Painting Like the Impressionists

Bruce Yardley
Impressionism, an art movement pioneered by a handful of avant-garde painters based in Paris in the 1870s, gave academic oil painting a vivacity and spontaneity it had previously lacked, and remains to this day the single most popular style of art for gallery-goers and amateur painters alike. This elegantly-written book, by a professional artist and scholar, is both an instructional guide to incorporating Impressionist techniques into your own painting, and an illuminating investigation into how those first Impressionists actually painted their pictures. As such, it will fascinate both the painter and the art historian. This new book provides detailed advice on paints, brushes and canvas, as used by the original Impressionists and still widely available today. It discusses the process of making an Impressionist painting from initial vision to final completion and analyses the role of composition, light and tone, colour and paint handling. Finally, it gives an overview of the subject matter most closely associated with the Impressionists.
Painting Like the Impressionists by Bruce Yardley

About the author

Bruce Yardley has been a professional painter for twenty-five years, with over forty one-man shows to his name at prestigious galleries in the UK and overseas.

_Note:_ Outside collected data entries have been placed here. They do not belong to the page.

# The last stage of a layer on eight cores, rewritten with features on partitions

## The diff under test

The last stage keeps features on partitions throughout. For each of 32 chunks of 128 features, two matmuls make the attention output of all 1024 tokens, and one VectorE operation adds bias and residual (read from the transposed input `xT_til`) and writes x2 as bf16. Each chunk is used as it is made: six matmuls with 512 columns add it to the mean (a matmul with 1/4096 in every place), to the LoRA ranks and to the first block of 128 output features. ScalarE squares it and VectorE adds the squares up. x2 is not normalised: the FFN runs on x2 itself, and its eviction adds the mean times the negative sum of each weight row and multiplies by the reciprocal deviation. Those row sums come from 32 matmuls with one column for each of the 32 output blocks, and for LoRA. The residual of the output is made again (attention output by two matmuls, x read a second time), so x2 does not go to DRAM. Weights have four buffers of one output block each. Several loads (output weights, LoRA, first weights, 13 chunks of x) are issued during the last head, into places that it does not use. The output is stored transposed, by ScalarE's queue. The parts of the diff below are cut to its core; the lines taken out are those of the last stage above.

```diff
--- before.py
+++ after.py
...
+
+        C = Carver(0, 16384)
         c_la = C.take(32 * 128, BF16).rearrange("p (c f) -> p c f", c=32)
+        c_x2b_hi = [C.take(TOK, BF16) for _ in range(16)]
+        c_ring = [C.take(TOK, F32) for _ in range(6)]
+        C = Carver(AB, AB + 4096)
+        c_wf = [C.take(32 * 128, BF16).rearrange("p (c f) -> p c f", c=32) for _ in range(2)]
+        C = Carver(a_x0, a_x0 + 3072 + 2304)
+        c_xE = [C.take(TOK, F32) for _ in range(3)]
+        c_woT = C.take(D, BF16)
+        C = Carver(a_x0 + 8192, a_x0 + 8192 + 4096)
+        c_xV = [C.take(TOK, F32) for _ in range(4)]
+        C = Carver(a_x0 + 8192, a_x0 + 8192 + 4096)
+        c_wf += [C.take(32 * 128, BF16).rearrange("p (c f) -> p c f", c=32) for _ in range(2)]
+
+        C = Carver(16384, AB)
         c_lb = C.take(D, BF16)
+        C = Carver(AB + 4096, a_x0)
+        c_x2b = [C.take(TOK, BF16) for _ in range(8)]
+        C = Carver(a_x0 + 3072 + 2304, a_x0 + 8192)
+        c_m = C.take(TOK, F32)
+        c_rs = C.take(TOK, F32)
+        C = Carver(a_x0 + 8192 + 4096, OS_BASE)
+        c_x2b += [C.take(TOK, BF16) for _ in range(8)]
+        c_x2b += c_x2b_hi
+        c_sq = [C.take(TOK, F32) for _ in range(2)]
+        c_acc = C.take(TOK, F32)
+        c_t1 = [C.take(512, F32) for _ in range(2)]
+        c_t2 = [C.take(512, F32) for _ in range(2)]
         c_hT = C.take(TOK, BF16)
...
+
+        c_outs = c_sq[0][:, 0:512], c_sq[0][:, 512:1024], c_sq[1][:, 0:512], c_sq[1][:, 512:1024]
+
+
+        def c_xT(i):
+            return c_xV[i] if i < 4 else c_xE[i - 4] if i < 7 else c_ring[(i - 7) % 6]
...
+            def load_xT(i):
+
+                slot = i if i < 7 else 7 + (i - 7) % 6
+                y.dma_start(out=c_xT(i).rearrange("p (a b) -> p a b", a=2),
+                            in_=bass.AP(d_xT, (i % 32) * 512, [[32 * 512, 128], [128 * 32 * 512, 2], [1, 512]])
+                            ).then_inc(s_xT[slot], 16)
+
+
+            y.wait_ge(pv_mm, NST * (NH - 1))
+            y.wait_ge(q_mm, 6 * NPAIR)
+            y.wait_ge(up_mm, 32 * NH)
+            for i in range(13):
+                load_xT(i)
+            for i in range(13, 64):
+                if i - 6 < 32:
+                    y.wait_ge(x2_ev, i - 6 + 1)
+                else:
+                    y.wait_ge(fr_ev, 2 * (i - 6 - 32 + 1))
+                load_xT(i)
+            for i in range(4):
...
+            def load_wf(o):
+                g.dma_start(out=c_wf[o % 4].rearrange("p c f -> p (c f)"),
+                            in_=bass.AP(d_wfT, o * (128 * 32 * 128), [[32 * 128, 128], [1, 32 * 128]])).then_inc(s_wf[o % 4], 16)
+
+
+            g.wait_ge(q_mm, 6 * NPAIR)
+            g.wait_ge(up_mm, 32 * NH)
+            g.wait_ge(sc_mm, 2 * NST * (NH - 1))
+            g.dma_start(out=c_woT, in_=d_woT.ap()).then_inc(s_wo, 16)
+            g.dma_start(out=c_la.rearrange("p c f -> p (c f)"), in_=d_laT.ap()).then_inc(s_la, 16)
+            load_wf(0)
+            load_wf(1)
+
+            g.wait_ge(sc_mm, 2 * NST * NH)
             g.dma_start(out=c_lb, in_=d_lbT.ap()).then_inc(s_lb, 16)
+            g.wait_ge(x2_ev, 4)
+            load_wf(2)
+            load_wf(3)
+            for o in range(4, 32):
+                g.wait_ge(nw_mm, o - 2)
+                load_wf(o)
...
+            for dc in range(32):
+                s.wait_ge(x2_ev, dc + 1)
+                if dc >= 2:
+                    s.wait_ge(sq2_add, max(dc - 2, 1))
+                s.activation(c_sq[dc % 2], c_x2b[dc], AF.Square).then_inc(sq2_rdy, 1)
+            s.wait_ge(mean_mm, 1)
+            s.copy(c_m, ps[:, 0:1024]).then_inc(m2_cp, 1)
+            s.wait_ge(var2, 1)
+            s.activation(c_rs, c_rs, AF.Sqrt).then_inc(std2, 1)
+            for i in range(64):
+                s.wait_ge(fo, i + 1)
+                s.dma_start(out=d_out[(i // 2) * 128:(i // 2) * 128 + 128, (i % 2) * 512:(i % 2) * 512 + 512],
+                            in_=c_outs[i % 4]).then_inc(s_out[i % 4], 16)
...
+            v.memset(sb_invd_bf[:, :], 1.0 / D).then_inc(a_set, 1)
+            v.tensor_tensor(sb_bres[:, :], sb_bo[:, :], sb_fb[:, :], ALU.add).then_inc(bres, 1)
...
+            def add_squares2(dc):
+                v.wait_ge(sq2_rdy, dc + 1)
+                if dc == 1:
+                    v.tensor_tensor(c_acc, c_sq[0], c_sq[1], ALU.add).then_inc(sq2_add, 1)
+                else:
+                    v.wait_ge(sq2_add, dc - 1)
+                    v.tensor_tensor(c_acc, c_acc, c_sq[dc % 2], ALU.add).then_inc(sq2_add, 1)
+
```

He works exclusively in oil, within the English tradition of tonally-sensitive Impressionism. Bruce is also a trained historian, with a doctorate from Oxford University.

Press Reviews

This is excellent and a worthy successor to Dunstan’s oeuvre. Bruce Yardley examines in considerable detail not just the way the Impressionists worked, but how they looked, saw and interpreted, which is after all the heart of their vision. If you want to have a go at being an Impressionist yourself, Bruce provides plenty of information about original brushes, paints and canvases and explains where they can still be obtained. If you love and want to understand the Impressionists, this is a very thorough guide.

- Henry Malt

This is an excellent guide to working freely and loosely in oils.

- Henry Malt, reviewer The Artist

What a treat you have in store with this book: the Impressionists and Bruce Yardley.